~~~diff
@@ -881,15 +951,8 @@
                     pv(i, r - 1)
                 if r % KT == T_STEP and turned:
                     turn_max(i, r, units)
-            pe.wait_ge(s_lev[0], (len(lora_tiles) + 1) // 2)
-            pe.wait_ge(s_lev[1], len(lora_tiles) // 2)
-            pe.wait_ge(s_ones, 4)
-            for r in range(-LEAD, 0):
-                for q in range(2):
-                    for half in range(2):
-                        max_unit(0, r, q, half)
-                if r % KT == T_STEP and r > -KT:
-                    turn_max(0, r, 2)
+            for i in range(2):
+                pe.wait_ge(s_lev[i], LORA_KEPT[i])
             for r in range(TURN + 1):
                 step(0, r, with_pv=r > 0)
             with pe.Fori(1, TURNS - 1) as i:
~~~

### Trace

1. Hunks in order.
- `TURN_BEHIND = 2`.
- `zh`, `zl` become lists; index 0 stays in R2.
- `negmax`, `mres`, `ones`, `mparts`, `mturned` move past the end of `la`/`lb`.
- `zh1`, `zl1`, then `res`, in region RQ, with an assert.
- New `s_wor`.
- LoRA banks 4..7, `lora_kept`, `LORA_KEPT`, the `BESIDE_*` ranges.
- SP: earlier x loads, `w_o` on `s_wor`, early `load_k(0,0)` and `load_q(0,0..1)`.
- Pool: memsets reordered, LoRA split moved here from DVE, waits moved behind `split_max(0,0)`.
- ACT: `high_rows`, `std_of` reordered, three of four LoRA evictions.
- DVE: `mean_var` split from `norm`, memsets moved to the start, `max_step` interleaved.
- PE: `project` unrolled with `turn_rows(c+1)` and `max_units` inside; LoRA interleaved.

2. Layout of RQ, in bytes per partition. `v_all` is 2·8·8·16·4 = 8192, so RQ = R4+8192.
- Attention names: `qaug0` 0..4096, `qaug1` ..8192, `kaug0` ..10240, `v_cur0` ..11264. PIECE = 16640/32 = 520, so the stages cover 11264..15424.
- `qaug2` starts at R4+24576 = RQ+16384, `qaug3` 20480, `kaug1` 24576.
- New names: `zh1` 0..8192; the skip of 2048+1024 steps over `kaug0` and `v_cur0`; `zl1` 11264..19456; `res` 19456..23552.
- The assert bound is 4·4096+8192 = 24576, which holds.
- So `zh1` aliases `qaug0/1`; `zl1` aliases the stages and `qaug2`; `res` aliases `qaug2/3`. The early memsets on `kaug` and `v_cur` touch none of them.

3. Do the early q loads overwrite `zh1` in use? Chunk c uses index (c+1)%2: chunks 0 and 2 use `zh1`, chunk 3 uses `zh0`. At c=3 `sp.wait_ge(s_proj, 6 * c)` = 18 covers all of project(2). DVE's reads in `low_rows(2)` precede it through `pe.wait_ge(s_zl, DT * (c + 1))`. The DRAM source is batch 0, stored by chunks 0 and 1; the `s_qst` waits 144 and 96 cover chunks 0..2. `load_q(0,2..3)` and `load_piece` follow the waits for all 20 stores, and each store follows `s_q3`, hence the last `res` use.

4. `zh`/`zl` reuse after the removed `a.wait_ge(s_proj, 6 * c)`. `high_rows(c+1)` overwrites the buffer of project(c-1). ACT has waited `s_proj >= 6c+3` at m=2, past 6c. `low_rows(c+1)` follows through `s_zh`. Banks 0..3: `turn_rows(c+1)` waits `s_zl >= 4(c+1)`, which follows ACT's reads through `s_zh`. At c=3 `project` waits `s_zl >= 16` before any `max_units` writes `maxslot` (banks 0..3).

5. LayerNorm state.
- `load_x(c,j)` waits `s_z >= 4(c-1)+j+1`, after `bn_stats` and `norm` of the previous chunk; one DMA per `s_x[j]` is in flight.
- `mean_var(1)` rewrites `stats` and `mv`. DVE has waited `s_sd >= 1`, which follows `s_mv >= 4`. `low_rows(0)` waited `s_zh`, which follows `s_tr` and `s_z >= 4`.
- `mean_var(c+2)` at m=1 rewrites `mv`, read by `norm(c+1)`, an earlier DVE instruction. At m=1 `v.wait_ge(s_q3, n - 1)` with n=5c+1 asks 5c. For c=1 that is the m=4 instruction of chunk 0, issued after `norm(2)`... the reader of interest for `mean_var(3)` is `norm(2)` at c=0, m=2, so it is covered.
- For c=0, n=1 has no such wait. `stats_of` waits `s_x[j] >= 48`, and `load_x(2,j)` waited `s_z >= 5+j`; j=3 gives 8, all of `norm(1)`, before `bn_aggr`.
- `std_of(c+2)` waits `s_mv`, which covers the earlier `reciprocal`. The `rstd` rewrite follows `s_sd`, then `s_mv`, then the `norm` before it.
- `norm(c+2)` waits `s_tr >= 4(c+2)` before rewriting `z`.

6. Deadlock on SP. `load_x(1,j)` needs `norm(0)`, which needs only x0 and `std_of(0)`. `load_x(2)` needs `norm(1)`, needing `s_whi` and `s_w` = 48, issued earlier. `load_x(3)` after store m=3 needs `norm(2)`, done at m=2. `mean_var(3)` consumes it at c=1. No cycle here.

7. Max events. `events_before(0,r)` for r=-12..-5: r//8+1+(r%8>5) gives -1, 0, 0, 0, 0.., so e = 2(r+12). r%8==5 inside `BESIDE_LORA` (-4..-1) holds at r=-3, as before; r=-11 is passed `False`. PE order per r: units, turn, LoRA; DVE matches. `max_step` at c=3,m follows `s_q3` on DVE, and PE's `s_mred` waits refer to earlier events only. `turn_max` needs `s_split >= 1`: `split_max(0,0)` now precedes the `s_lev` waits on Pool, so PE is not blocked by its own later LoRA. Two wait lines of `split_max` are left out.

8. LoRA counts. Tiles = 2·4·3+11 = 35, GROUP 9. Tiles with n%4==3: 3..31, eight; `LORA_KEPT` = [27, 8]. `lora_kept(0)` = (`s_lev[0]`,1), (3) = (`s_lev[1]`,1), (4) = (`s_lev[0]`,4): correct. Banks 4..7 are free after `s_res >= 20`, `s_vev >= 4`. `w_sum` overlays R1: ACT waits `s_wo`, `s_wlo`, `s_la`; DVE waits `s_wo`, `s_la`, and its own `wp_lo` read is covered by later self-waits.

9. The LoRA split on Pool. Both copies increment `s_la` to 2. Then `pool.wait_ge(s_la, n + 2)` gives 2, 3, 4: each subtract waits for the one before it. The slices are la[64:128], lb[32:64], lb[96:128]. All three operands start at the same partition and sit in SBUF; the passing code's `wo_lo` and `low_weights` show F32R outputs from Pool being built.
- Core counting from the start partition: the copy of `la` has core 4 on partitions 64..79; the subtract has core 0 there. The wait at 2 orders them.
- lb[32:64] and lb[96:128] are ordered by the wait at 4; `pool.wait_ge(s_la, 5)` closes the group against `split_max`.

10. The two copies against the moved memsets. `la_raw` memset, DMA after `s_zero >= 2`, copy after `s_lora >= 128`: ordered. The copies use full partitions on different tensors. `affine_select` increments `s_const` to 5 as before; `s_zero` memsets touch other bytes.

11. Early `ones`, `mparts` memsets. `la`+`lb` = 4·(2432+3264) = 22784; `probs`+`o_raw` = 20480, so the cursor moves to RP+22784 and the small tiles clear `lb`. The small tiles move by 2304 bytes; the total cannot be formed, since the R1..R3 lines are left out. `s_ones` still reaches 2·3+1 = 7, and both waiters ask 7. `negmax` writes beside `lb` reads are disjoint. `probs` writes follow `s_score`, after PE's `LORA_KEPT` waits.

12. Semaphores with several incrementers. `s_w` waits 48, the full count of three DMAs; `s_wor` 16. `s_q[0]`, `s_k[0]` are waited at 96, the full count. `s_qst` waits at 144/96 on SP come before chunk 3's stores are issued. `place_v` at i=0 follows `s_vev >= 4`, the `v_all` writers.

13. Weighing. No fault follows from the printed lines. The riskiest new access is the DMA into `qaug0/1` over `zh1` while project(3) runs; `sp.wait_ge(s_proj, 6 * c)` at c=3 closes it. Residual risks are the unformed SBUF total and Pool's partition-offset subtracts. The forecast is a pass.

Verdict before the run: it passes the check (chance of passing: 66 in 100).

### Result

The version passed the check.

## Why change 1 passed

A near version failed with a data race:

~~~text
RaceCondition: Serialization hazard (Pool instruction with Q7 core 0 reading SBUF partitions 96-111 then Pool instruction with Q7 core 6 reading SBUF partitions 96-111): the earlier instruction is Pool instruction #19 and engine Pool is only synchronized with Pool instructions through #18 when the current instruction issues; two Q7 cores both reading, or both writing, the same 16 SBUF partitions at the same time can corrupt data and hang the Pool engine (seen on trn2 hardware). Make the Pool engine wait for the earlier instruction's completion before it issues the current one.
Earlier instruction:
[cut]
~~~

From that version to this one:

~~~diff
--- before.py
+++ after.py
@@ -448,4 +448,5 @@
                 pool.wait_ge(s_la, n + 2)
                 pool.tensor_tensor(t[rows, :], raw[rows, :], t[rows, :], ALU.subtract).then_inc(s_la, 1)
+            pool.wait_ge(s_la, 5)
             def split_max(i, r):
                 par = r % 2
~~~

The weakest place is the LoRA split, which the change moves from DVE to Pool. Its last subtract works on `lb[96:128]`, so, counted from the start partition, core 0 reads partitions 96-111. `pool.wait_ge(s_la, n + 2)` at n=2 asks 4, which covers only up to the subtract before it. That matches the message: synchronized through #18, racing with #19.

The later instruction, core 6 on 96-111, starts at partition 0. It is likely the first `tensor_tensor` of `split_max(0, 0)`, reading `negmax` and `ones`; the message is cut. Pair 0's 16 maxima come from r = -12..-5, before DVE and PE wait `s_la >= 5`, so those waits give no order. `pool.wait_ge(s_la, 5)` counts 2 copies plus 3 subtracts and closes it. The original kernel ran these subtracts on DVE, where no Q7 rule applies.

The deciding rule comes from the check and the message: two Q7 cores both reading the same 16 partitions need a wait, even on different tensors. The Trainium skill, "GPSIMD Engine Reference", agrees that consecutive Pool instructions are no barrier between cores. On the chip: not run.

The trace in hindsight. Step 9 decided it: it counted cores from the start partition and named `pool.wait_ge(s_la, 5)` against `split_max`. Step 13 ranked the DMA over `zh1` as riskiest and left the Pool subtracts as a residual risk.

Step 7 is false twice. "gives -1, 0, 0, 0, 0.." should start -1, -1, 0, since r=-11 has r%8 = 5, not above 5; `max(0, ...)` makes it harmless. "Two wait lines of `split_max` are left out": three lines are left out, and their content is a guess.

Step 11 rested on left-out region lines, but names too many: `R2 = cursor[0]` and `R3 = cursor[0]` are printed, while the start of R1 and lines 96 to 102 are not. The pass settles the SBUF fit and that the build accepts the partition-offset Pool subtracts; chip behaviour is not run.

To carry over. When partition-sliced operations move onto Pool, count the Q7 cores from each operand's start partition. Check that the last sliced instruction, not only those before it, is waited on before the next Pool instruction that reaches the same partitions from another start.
━━━━━━━━
§ TASK STATEMENT
Take the entries above and copy them exactly from the first line through the line with "- SP: earlier"; leave out every line after it.

§ TASK SOLUTION
~~~diff
@@ -881,15 +951,8 @@
                     pv(i, r - 1)
                 if r % KT == T_STEP and turned:
                     turn_max(i, r, units)
-            pe.wait_ge(s_lev[0], (len(lora_tiles) + 1) // 2)
-            pe.wait_ge(s_lev[1], len(lora_tiles) // 2)
-            pe.wait_ge(s_ones, 4)
-            for r in range(-LEAD, 0):
-                for q in range(2):
-                    for half in range(2):
-                        max_unit(0, r, q, half)
-                if r % KT == T_STEP and r > -KT:
-                    turn_max(0, r, 2)
+            for i in range(2):
+                pe.wait_ge(s_lev[i], LORA_KEPT[i])
             for r in range(TURN + 1):
                 step(0, r, with_pv=r > 0)
             with pe.Fori(1, TURNS - 1) as i:
~~~

### Trace

1. Hunks in order.
- `TURN_BEHIND = 2`.
- `zh`, `zl` become lists; index 0 stays in R2.
- `negmax`, `mres`, `ones`, `mparts`, `mturned` move past the end of `la`/`lb`.
- `zh1`, `zl1`, then `res`, in region RQ, with an assert.
- New `s_wor`.
- LoRA banks 4..7, `lora_kept`, `LORA_KEPT`, the `BESIDE_*` ranges.
- SP: earlier x loads, `w_o` on `s_wor`, early `load_k(0,0)` and `load_q(0,0..1)`.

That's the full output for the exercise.